The other issue would be the processor. I've briefly started looking at other Atmel processors that are in a DIP package, and there are several (too many, it seems) available. If I would make something cheaper, the goal would be to make it as simple as possible, and computer interface (real-time, anyway) would not be a feature of it. Also, I would have to make it power-friendly enough so that a wall wart adapter could work.

Even if I use the same processor I did for the big wall (which probably costs ~$50-75 in parts, currently), I could probably get the cost down to maybe $1000 for the small 18-pixel O shape.

Anyone have any comments or ideas? I'd be glad to hear them.

Microcontroller board design finished

As the title suggests, I've (basically) finished the PCB layout for the microcontroller (and associated circuitry). The main reason I haven't updated at all in the last week is that I've been working on that pretty much the entire time.

I basically finished the original layout on Wednesday-ish, but then I decided that I should probably put the ADC's on the board, mainly for cost reasons. I managed to squeeze the entire thing into 2.25"x2.25" (the LED driver boards are 1.9"x1.9"). It contains 44 components and 17 headers/connectors.
The biggest component is, of course, the microcontroller. It takes up the majority of the lower left-hand portion of the board and is bordered on two sides by headers.
The big headers J4 through J7 are the chip's 32 generic I/O ports (I'm not including P4, since it's just 2 pins and is only going to be used for the TWI).
J2 and J9 are the two interface ports, TWI and SPI. I use TWI for communicating to the driver chips, as well as the ADCs (which are placed on the same board). I'm currently not using the SPI, but I thought I should put it on there just in case I do.
There are 5 switch headers, so I can just solder some wire to them and place the switches on the frame somewhere. There is also a voltage input header, which will take voltage from the 5V power supply and a voltage/reset output header that will be sent to all of the driver boards. This voltage will be the 3.3V that the driver chips need, as opposed to the 5V that the power supply will be outputting.

I've provided 3 main images of the layout... The first being the top layer with the silkscreen mask, the second being just the top layer by itself, and the third being the bottom layer:



I've also got 2 images with highlighted regions to show some of the subcomponents.


The cyan-colored region is the current limiter for the USB port. We don't want to fry the port (especially on the computer's end), so this is a must.
The yellow-colored region is one of the 8-channel, 12-bit ADC's used for the distance sensors. Each input pin takes in an analog voltage between 0V and 2V and outputs (onto the TWI) a 12-bit digital signal based on the value of the voltage.
The green-colored region is the socket and capacitors for the crystal... not major, but I thought I'd point it out.
The orange-colored region is the voltage regulator. It will regulate any voltage (up to 40V I think) supplied to its input pin down to 3.3V. Also a necessity, since the voltage supply I need to drive the LEDs is 5V.
The blue-colored region is the second ADC. Same as the first, but I need 2 for each microcontroller.

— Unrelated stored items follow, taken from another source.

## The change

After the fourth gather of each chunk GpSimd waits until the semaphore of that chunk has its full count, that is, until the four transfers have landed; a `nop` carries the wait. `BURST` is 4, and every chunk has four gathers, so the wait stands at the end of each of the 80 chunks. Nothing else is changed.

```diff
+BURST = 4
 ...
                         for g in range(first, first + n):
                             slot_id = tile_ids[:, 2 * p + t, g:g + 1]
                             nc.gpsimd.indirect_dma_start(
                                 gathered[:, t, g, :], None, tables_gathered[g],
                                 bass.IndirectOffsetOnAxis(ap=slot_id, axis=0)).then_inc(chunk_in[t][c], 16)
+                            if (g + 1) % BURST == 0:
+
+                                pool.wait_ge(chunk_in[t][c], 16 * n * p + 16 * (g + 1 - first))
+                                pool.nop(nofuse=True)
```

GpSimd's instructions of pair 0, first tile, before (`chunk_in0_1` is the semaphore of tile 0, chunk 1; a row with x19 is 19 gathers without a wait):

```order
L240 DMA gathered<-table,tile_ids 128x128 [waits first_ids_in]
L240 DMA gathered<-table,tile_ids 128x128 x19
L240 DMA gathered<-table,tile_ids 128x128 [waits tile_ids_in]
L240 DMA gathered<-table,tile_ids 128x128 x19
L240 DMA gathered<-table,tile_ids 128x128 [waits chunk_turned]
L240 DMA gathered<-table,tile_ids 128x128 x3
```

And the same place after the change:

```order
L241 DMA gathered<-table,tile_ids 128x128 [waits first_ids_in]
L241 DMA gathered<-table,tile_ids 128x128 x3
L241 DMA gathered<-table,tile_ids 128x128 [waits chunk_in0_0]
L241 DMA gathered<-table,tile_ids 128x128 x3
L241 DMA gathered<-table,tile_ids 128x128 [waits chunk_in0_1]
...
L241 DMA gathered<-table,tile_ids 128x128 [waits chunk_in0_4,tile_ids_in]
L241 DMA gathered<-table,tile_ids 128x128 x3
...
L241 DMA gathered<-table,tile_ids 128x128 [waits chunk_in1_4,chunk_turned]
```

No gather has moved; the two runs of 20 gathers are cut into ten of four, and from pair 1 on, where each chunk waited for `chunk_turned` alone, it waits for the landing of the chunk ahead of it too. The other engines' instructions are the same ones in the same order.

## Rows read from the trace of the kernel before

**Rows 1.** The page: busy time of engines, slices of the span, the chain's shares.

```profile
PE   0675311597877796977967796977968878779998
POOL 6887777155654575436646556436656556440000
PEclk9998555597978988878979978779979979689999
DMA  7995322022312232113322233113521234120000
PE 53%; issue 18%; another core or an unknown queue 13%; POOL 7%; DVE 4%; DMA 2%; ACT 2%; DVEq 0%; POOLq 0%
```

If you haven't noticed (I wouldn't be surprised if you didn't), each layer has 2 different ground planes. The ground planes around the two ADC's are ground planes taken directly from the 5V voltage supply line instead of the digital ground from the USB and other areas. This is suggested by the datasheet for the ADC's for analog isolation. If this screws stuff up (which it might), I can always solder a jumper between the two ground planes to electrically connect them. The lower right-hand corner of the board has a short distance between two header pins of the two grounds, so it should take a very short jumper to accomplish this.

Assemblyline production (part deux)

LED Driver Boards

I must be getting better and more efficient at this soldering business.

It took me 3 hours to do boards #2 & #3 on Monday night. But by the end of board #3, my brain was kinda fried and I ended up soldering 2 of the headers on the wrong side of the chip before I realized it. It wasn't a big deal because they're just the headers for the LEDs, but it was still a screw-up.
Last night I decided to eschew the cross-pin resistance checking. I figured that it was just wasting time and probably making the solder connections worse in the end. Any sort of resistance was probably being caused by the flux and not because the solder between pins was "getting too close" to each other. I also decided to move towards a more-assemblyline approach and did 5 boards at once.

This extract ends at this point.